Freedom, YES! It’s ours. But our responsibility to our family comes first. Period. Scripture is abundantly clear. Not my fulfillment, not my gifts, not my happiness, not even my freedom can trump what I have been given to do.

I should say a word about different seasons. I believe women are more or less free to “venture out” according to seasons of life where demands of the family are different. Those are areas of freedom husbands and wives can decide on. I’m not intending to split hairs about when a woman can work outside the home, if ever, etc.

The original intent of the post was to say that a woman, devoted to her husband, children and home is to be celebrated. But I think you have found, like secular feminists, that it’s difficult to have it both ways. I hear your subtle tearing down of the role. It seems impossible to extol both places. And to clarify, as I haven’t in a while, I’m not for making women who really feel they must work, feel like less. I’m for finding ways for them to be FREED to fulfill their role to their families without the double burden. But we lie to women to say that “every option under the sun is equally valid and will yield the same results.” We need to be saying that a family who has a full-time, devoted mom and wife generally fares better than if they don’t, without feeling ashamed or being thrown under the bus. That’s good for society. That’s why the Bible celebrated it.

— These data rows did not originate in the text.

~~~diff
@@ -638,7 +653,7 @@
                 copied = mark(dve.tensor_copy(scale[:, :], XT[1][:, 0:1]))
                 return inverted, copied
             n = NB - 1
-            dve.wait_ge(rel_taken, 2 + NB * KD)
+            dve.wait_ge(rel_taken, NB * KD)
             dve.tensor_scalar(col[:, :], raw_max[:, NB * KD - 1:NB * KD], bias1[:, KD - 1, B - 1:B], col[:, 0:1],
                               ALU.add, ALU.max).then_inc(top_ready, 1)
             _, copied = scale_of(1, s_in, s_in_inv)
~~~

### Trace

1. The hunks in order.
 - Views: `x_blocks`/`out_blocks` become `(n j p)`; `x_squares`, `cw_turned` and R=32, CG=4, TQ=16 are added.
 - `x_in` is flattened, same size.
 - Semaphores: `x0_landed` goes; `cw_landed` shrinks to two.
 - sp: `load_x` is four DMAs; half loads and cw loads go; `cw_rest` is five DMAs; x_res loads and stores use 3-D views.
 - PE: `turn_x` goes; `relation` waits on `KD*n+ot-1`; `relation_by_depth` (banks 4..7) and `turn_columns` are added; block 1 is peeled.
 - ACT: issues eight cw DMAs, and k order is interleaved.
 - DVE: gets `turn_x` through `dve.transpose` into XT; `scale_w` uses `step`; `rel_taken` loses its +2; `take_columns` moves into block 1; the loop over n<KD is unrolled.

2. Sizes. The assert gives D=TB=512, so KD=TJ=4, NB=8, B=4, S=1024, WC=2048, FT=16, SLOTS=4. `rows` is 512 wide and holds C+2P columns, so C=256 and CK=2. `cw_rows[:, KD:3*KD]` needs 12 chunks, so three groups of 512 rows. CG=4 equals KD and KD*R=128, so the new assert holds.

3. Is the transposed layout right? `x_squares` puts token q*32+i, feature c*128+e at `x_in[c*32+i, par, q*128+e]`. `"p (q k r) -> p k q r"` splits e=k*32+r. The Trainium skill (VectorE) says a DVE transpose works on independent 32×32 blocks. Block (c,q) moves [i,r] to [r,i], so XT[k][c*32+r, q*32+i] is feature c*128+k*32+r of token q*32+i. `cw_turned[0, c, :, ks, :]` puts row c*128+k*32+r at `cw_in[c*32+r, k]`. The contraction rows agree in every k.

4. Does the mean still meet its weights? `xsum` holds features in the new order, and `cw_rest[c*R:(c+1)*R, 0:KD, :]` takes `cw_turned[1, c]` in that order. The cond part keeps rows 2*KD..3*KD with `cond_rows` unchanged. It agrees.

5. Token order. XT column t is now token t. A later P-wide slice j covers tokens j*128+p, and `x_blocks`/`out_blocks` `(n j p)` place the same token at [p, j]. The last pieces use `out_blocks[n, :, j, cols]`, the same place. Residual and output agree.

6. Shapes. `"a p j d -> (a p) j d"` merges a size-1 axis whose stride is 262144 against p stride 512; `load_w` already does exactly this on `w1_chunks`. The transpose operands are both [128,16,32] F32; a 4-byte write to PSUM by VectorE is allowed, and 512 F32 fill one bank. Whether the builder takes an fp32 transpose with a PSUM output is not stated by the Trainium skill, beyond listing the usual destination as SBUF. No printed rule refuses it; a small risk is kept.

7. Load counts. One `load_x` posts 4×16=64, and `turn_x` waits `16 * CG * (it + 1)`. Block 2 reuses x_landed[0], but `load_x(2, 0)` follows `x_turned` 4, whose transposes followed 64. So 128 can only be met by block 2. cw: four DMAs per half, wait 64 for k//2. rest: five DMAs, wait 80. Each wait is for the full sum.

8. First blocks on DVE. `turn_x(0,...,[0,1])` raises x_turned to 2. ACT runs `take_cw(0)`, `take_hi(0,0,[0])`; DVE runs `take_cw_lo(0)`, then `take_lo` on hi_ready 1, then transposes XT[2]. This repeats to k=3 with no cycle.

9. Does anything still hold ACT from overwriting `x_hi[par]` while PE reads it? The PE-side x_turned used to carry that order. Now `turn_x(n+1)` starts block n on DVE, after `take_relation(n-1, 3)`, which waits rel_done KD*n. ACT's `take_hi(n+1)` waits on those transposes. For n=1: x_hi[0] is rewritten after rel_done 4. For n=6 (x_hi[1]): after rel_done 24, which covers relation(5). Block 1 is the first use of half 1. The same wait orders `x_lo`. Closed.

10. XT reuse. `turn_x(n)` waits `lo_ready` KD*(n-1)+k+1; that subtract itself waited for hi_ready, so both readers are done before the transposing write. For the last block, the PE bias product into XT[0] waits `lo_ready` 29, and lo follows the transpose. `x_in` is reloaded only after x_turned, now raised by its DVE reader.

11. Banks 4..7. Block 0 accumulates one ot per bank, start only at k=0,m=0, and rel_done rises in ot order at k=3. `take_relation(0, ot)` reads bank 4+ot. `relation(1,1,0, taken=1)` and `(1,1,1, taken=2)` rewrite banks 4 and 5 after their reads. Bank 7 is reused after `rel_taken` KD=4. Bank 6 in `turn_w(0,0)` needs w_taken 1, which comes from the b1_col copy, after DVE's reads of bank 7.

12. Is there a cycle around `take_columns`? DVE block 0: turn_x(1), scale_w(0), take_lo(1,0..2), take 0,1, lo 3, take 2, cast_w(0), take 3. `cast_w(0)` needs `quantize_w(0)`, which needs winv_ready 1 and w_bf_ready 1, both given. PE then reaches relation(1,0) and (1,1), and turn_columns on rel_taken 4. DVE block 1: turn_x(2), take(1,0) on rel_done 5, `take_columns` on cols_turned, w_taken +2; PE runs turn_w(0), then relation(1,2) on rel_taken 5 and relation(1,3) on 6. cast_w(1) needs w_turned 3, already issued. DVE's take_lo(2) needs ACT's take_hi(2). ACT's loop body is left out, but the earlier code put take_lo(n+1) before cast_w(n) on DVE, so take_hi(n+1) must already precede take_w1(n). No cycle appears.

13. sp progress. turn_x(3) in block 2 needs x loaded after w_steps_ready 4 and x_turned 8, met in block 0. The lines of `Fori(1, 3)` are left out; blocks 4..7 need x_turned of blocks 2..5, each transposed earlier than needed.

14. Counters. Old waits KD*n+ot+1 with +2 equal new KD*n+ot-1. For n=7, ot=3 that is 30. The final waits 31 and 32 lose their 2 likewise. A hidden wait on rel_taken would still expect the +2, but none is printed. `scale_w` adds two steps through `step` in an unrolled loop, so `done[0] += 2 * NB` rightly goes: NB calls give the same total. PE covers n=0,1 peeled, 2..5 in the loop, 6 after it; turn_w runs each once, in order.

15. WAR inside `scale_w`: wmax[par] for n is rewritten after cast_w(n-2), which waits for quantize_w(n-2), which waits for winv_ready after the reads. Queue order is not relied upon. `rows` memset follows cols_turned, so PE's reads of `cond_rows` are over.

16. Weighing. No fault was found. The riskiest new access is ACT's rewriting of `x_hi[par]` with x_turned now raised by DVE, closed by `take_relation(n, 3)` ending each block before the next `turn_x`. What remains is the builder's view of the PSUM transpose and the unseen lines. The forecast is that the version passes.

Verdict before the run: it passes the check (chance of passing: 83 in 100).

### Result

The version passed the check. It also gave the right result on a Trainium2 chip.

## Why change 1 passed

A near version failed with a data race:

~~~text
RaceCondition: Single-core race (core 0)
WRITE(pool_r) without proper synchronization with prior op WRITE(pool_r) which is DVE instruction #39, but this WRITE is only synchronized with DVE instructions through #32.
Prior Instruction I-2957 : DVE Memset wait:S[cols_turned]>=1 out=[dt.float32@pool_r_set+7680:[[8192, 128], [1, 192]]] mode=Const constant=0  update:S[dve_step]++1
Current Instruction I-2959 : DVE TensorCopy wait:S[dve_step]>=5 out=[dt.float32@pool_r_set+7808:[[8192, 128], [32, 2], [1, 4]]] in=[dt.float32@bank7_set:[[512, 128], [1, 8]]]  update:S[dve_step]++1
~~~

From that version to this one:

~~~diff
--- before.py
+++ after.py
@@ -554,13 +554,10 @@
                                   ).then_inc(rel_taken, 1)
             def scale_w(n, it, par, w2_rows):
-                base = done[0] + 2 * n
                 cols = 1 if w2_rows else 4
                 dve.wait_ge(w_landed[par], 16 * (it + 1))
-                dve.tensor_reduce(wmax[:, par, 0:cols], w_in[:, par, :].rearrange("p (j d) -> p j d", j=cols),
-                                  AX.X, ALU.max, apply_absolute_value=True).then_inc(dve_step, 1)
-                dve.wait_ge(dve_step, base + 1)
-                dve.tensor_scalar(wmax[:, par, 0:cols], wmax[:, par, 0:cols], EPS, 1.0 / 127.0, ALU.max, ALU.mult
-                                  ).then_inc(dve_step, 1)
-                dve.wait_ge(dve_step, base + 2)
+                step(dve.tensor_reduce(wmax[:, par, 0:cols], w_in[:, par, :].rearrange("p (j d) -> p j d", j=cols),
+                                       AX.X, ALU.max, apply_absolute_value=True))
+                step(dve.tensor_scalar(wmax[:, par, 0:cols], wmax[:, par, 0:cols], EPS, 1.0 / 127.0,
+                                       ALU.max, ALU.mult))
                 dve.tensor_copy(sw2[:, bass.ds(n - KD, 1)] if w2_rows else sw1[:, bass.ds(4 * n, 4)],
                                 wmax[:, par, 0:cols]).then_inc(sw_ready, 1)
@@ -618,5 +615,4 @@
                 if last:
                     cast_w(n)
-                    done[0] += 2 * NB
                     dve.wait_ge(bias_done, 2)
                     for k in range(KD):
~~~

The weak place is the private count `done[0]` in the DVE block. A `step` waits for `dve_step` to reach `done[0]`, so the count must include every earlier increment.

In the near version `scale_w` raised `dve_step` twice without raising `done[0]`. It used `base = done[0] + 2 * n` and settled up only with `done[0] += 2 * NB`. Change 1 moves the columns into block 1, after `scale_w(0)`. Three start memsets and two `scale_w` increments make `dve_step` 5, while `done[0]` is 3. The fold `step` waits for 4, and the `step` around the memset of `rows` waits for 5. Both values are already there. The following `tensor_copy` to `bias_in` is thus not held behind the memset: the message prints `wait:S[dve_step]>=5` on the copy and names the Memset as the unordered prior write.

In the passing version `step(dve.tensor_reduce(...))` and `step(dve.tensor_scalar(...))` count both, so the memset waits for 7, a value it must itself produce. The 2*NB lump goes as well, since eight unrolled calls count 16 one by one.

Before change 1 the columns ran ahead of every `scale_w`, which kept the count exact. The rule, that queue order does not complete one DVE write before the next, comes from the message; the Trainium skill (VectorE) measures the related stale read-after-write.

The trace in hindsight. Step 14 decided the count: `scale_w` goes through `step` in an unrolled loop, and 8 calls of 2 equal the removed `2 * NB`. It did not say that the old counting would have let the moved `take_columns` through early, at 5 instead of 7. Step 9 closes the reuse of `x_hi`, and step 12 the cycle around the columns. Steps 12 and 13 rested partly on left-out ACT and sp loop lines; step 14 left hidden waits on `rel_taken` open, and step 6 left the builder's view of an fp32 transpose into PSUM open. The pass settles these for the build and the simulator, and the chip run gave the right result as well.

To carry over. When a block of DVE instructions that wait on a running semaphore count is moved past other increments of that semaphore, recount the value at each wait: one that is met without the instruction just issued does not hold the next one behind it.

And for the record, I am for STRONG women. For women having a voice, both in the home, at church, in society. I do not hold the ideology of mealy-mouthed women who have nothing to do but laundry and have no voice but “yes sir.” Regardless of what I’ve been accused of. Felt like I needed to stick that out there. 😉

K October 2, 2014 - 6:10 pm

Your passion will remain an inspiration, but on many points, our paths diverge.

Kelly Crawford October 2, 2014 - 10:09 pm

Thank you. And I agree, we diverge.

6 arrows October 2, 2014 - 6:47 pm

Well-stated (and Biblical) arguments, Kelly.